Would fivefold radial symmetry be enough to prove the discovery of past life on Mars?

http://xenotechresearch.com/o111fos1.htm

6:10 PM  
Blogger nige said...

"... The soil is very close to what one would find in the dry valleys of Antarctica. Those valleys have similiar atmospheric conditions to Mars. Salts found include magnesium, sodium, pottasium and chloride; all nutrients that support life. ..."

Obviously a major ingredient is iron (III) oxide, Fe_2 O_3, judging by the red colour of that soil sample. This suggests a massive abundance of oxygen and iron on Mars, because a tremendous of oxygen must be tied up in the iron oxide. Reduce the iron oxide using a solar powered blast furnace, and you release the gaseous oxygen plus metallic iron, both valuable for habitation of Mars.

11:03 PM  
Blogger nige said...

My comment should say "tremendous amount of oxygen".

From memory, I recall that it's traditionally a bit tricky to reduce iron oxide to get iron plus oxygen. I think that this is why the iron age came after the bronze age.
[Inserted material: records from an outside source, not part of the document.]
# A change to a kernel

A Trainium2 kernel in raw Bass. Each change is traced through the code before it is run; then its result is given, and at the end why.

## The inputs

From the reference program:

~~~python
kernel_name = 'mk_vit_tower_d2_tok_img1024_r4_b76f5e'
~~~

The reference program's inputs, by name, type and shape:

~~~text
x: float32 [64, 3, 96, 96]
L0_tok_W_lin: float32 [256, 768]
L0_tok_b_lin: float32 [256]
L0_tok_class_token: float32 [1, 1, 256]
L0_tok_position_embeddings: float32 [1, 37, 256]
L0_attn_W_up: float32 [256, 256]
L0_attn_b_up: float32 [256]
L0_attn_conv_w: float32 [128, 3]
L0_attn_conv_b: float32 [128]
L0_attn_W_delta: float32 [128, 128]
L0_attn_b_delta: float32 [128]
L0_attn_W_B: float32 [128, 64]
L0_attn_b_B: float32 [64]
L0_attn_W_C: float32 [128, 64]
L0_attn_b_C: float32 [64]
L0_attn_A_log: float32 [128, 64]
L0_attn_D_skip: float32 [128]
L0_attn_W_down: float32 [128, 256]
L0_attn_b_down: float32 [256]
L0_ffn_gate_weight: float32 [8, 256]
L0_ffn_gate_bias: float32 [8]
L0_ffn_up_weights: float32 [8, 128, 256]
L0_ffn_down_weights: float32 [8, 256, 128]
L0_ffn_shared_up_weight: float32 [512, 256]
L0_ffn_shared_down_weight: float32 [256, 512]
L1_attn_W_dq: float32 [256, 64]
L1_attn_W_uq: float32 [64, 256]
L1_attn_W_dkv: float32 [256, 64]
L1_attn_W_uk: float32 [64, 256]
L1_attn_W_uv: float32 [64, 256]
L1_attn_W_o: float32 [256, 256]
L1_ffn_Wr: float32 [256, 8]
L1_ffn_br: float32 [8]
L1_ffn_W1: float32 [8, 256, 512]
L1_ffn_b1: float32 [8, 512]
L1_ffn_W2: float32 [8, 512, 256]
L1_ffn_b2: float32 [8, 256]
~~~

But I think that's because on earth we have an atmosphere that contains 21% oxygen. Hence, if you heat up iron oxide to release oxygen, it will simply oxidise again before the metal has a chance to cool down. At high temperature, the oxidation rate is high.

Even if you try to reduce iron oxide in confined container with no oxygen initially present, there will be oxygen released by the iron oxide as it is converted into oxygen + iron metal, and the metalic iron will simply end up oxidising again from the oxgyen before the temperature drops low enough to inhibit oxidation.

To get around this problem, I think that smelters used to mix activated charcoal with the iron ore, and then heat it in an absence of oxygen. The activated charcoal acted as a sponge for oxygen as it was released, preventing the iron from oxidising again while it cooled.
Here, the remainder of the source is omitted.